Exercise inputs Start Marker

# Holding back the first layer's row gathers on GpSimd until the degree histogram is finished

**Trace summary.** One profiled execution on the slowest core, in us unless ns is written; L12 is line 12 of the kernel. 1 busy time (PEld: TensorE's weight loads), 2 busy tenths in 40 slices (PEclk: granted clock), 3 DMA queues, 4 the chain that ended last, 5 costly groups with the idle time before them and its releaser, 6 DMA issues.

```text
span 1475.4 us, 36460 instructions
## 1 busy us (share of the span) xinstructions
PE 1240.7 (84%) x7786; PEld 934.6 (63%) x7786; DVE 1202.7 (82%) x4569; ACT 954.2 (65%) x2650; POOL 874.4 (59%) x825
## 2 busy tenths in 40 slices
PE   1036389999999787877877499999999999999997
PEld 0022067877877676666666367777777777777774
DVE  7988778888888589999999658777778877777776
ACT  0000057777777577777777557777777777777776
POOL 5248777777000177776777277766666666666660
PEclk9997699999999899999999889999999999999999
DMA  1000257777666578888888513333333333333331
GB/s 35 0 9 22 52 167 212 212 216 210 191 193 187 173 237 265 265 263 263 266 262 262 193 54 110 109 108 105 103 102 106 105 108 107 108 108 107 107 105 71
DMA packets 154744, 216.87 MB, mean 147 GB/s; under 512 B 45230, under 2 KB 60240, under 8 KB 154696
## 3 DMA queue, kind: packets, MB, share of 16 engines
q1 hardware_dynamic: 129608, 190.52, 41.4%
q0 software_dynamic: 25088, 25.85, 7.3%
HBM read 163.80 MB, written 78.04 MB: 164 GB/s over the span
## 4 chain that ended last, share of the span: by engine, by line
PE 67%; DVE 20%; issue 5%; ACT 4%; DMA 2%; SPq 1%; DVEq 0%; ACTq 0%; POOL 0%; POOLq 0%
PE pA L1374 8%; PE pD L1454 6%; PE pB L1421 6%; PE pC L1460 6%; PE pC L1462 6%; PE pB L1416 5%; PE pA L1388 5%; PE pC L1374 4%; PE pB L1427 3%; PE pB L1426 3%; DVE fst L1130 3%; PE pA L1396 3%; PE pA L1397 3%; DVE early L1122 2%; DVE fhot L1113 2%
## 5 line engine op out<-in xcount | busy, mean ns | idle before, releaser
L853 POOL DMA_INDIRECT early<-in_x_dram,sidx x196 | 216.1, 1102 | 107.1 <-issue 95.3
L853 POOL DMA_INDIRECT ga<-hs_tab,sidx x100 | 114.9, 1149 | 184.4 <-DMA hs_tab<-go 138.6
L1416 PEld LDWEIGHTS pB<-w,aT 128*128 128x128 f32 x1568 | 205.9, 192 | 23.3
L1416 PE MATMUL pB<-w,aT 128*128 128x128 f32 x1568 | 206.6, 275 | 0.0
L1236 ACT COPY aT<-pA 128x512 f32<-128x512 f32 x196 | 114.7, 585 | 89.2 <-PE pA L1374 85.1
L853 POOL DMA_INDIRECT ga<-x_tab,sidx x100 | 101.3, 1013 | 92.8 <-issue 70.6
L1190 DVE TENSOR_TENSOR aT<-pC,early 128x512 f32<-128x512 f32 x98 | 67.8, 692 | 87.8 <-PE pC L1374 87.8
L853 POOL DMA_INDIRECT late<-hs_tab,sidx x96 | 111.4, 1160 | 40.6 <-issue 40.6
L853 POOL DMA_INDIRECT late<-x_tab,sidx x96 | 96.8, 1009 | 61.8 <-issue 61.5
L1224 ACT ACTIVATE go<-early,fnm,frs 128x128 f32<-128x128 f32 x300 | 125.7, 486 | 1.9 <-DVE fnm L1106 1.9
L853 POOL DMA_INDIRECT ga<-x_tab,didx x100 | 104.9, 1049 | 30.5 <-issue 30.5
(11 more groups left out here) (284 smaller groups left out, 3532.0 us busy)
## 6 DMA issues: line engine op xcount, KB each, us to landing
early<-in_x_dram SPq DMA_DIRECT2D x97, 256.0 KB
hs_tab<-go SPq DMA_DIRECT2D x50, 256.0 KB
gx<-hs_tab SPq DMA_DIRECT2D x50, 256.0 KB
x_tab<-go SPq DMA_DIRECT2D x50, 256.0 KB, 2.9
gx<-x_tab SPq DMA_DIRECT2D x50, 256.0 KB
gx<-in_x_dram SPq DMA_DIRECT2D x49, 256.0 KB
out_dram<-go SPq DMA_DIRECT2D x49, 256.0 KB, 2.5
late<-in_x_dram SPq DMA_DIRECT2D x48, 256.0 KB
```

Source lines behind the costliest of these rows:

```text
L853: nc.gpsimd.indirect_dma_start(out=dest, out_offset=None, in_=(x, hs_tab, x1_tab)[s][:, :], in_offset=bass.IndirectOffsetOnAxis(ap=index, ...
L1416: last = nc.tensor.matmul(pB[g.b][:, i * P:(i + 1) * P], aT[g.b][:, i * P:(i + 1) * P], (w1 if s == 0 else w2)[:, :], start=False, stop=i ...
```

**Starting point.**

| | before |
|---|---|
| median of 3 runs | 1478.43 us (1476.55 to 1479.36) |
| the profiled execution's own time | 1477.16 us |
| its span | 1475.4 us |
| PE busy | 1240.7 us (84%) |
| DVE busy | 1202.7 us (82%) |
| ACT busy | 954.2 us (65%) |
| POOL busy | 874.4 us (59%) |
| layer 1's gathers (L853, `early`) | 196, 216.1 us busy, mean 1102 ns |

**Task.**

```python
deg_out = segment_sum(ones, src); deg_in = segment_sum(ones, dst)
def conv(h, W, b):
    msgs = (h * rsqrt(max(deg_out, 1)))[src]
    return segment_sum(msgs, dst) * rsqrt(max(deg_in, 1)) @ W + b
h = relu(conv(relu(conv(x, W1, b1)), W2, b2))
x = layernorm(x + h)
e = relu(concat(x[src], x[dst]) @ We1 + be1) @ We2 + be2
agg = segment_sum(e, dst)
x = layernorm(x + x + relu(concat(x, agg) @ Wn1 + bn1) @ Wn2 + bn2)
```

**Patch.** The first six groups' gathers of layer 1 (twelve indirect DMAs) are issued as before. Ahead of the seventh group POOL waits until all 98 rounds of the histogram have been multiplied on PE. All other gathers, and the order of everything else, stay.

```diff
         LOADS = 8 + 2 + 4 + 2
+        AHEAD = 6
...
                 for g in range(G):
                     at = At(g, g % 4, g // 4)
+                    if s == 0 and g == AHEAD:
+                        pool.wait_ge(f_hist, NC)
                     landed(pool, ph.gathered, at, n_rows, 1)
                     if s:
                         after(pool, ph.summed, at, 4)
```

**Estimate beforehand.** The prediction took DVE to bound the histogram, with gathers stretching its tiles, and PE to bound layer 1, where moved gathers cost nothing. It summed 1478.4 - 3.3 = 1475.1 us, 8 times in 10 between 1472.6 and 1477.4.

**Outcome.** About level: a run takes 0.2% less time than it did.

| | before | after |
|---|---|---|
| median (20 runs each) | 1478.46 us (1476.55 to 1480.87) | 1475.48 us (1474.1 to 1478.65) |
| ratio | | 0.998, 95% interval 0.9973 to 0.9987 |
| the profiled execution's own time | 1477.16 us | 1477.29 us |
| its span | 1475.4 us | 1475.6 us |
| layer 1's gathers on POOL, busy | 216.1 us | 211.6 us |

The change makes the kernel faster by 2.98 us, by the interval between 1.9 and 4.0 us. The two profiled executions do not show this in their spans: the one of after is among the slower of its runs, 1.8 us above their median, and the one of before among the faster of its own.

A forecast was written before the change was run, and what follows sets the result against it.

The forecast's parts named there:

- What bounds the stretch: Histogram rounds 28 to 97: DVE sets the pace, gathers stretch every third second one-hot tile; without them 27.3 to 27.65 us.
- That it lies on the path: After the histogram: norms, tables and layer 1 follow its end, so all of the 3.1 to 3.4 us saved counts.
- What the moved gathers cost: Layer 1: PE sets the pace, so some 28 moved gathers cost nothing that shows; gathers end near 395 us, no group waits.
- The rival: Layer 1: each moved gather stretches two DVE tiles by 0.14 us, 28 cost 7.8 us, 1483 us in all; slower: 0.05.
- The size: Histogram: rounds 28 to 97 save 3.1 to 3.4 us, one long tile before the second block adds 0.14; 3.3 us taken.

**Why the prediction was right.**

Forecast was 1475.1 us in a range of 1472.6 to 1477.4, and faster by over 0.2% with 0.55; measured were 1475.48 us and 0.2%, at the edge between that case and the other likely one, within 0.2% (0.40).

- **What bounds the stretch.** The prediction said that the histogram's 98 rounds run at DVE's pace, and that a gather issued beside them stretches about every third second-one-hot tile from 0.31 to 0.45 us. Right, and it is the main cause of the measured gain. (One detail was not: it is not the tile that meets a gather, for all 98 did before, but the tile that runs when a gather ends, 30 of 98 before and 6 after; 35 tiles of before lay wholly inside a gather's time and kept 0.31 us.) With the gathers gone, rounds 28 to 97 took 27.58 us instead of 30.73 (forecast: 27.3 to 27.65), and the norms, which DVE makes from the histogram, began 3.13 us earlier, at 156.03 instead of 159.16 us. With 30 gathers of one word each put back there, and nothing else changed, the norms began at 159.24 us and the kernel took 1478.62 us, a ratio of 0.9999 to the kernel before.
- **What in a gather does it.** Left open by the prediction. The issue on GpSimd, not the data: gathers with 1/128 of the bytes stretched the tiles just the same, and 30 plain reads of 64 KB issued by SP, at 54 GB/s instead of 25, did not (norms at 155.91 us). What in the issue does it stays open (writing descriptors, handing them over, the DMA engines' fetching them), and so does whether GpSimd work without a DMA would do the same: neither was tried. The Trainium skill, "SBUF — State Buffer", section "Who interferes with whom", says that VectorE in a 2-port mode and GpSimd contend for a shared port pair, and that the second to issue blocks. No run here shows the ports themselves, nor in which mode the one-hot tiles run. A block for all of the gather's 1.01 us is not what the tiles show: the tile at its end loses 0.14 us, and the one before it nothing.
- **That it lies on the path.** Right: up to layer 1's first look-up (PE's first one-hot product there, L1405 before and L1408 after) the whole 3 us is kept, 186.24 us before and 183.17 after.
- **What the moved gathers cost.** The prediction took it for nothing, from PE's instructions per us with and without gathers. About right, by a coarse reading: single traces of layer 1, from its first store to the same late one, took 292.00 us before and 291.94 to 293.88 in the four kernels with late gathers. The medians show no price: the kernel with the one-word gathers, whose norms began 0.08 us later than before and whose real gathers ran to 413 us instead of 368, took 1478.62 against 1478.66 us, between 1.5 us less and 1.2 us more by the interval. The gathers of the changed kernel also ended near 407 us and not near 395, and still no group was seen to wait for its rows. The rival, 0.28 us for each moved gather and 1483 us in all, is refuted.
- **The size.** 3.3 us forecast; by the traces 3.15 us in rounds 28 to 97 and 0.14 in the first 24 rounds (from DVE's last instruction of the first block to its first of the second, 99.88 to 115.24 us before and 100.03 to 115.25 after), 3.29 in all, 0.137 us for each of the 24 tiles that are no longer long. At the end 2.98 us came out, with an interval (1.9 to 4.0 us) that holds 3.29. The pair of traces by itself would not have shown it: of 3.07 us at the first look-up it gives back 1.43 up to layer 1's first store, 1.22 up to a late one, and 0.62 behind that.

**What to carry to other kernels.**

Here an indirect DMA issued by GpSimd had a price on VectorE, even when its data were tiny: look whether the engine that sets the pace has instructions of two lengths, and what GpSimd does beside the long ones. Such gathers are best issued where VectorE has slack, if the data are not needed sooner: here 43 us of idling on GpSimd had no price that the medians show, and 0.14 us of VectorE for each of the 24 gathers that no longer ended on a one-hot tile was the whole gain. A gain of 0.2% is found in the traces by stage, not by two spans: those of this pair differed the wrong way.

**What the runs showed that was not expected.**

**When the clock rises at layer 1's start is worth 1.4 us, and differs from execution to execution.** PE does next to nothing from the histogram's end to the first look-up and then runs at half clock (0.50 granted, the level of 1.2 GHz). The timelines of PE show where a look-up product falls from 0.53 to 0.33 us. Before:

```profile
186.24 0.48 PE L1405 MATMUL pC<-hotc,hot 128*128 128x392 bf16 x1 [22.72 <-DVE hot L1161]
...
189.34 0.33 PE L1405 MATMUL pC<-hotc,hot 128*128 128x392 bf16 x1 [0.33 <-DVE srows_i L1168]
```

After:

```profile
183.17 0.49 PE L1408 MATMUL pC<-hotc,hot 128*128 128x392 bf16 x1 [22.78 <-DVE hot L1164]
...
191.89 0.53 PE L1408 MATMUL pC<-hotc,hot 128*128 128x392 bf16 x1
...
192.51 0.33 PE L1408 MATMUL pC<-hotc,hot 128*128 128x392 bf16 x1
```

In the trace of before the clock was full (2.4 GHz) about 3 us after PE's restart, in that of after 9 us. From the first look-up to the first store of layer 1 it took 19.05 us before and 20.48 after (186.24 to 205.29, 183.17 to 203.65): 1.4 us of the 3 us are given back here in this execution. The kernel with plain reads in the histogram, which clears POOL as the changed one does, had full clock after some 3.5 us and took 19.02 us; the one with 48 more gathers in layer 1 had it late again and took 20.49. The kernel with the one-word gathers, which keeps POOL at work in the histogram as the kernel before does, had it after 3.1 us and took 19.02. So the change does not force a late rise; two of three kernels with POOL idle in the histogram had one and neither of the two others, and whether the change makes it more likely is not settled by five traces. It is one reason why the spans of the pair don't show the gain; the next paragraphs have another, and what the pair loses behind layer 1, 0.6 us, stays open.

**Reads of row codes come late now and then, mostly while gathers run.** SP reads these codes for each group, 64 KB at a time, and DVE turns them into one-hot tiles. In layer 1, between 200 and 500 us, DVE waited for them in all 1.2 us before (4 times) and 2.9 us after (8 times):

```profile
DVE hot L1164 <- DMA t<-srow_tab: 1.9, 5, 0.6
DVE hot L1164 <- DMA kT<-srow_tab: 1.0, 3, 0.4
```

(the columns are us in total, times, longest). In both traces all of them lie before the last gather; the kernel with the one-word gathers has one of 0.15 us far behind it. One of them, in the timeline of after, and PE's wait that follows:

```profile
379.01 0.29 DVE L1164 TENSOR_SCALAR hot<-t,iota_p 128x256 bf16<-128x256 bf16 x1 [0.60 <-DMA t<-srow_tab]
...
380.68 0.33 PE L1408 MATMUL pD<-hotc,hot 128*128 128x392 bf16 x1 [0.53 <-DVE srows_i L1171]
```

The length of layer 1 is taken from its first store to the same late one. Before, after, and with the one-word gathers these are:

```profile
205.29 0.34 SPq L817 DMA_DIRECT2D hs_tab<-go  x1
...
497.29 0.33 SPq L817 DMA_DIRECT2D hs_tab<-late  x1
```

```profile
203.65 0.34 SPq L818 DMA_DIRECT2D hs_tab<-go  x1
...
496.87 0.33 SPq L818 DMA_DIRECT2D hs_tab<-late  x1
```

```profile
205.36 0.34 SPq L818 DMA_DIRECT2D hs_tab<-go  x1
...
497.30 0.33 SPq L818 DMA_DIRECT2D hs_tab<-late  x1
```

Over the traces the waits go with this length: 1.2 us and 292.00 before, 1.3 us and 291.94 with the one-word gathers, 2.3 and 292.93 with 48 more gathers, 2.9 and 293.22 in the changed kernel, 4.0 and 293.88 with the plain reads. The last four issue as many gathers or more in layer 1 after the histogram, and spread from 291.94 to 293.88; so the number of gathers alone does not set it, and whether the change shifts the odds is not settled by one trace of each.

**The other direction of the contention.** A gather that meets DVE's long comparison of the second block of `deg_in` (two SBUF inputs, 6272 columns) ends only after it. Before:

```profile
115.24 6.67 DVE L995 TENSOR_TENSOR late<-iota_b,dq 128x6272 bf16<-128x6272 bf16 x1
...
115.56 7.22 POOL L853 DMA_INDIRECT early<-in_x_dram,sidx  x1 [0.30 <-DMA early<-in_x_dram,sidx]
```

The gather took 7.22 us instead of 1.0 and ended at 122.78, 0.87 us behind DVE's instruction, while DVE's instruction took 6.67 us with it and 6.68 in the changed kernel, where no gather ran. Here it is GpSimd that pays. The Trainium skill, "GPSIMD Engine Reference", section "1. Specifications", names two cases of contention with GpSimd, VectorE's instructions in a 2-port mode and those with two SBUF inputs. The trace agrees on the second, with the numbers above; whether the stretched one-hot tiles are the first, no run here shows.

Exercise inputs End Marker

About this exercise:
Filter the records down to the lines containing the word "xcount", and copy those.

Answer space:
## 5 line engine op out<-in xcount | busy, mean ns | idle before, releaser
## 6 DMA issues: line engine op xcount, KB each, us to landing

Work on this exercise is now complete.